===== Listed records =====

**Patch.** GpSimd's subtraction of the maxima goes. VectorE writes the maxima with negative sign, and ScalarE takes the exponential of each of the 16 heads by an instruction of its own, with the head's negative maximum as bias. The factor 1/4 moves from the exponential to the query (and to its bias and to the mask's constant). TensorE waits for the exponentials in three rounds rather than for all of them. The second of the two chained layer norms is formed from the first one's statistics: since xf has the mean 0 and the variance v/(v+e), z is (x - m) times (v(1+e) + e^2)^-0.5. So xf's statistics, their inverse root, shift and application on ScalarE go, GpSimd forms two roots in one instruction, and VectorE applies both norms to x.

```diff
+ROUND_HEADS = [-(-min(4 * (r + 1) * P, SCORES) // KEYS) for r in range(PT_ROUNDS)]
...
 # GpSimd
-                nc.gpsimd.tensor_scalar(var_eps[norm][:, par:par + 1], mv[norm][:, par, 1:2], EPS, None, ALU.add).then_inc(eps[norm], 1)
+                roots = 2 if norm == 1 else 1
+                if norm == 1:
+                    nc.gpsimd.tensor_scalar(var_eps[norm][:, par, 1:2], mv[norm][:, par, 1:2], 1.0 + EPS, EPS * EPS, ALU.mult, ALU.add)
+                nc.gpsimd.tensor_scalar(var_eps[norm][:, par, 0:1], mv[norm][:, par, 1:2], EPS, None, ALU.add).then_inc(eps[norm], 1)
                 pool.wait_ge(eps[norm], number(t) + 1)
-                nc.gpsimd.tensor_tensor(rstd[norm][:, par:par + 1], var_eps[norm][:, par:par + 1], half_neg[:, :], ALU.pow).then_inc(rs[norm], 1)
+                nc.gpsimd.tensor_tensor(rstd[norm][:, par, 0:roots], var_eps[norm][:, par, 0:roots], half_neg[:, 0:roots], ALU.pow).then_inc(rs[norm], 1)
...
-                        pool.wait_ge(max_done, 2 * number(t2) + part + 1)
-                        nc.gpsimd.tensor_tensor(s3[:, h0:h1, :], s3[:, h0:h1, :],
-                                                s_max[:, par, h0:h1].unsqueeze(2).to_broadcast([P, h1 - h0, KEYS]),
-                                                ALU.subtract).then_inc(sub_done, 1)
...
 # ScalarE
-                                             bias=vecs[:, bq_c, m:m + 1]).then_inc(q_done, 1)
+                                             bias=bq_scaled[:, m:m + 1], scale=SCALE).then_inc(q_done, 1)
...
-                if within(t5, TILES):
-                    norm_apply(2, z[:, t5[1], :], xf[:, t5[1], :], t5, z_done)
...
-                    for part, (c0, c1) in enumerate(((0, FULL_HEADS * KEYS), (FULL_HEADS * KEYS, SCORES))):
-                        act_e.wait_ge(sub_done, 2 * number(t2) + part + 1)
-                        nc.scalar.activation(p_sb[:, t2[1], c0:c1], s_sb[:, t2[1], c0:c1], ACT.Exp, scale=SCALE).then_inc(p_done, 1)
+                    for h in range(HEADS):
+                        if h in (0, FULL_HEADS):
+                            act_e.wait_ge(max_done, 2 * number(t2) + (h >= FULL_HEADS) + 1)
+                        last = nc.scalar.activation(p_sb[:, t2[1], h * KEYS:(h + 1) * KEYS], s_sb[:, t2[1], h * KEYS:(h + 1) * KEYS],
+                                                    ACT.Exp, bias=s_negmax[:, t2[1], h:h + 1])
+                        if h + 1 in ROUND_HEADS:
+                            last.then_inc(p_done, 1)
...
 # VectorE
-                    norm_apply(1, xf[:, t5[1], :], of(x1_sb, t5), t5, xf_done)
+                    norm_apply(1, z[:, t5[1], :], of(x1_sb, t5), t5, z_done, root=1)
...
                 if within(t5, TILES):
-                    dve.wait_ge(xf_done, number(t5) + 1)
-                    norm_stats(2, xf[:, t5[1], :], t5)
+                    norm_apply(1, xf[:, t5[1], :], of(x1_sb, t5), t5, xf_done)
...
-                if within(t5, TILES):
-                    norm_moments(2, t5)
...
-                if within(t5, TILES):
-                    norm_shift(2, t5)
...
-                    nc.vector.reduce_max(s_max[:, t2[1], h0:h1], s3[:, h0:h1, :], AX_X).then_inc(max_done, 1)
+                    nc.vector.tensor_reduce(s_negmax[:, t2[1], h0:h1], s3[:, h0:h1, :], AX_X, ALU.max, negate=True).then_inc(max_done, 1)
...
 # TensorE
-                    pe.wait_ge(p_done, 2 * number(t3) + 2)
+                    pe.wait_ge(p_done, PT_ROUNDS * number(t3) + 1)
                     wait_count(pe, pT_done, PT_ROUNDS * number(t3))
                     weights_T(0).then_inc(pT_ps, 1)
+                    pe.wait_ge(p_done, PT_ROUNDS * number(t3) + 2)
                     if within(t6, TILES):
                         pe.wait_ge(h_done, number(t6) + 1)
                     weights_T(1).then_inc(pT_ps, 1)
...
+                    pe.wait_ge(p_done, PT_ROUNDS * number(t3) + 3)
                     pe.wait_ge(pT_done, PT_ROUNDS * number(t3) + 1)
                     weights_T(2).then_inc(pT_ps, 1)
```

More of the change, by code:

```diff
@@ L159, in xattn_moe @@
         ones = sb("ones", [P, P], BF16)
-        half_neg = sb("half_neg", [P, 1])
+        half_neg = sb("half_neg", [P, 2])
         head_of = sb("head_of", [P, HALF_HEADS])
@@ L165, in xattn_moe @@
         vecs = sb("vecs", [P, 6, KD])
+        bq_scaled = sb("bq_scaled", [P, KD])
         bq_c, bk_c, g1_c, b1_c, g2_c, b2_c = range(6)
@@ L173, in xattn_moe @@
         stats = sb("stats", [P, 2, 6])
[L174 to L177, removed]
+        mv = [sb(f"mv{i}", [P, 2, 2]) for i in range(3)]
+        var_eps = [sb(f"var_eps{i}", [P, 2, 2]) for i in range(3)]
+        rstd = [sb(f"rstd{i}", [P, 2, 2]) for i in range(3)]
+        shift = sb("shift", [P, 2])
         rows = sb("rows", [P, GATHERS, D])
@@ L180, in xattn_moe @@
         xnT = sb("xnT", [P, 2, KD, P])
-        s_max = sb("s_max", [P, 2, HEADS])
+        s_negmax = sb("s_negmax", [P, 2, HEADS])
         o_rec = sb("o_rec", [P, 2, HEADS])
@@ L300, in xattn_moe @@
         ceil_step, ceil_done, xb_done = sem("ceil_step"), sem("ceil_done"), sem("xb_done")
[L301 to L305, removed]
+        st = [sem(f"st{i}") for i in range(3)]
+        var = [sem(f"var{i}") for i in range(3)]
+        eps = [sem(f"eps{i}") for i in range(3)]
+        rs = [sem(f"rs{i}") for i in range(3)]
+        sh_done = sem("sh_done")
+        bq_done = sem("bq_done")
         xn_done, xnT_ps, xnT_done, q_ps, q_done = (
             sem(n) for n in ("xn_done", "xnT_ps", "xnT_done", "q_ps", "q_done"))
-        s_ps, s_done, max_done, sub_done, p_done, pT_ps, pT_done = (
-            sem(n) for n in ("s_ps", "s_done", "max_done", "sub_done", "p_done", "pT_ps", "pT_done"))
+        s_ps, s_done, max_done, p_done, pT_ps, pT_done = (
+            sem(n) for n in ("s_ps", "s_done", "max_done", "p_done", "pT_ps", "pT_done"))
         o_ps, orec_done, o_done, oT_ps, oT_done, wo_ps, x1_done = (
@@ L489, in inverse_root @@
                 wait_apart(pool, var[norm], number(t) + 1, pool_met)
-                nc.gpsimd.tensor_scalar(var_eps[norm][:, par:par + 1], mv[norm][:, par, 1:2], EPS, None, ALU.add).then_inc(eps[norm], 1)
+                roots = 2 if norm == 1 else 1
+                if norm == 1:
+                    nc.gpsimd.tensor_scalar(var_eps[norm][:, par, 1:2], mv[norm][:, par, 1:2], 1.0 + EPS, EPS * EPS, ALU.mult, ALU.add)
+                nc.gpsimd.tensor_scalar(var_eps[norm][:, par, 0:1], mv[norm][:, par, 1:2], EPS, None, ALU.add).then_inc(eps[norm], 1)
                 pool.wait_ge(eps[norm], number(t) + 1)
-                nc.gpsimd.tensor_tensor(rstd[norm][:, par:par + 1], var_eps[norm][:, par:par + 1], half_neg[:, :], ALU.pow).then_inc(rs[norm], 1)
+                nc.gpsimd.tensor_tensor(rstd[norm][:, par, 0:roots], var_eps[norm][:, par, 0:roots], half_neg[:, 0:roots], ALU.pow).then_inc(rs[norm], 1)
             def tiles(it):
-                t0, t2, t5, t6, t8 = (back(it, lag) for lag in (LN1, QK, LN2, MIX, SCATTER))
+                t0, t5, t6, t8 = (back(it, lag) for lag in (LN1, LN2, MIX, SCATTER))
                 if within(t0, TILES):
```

=====

Work instructions
Taking every line of the records above into account, tally those that contain "pool" and give only the total.

Answer box
4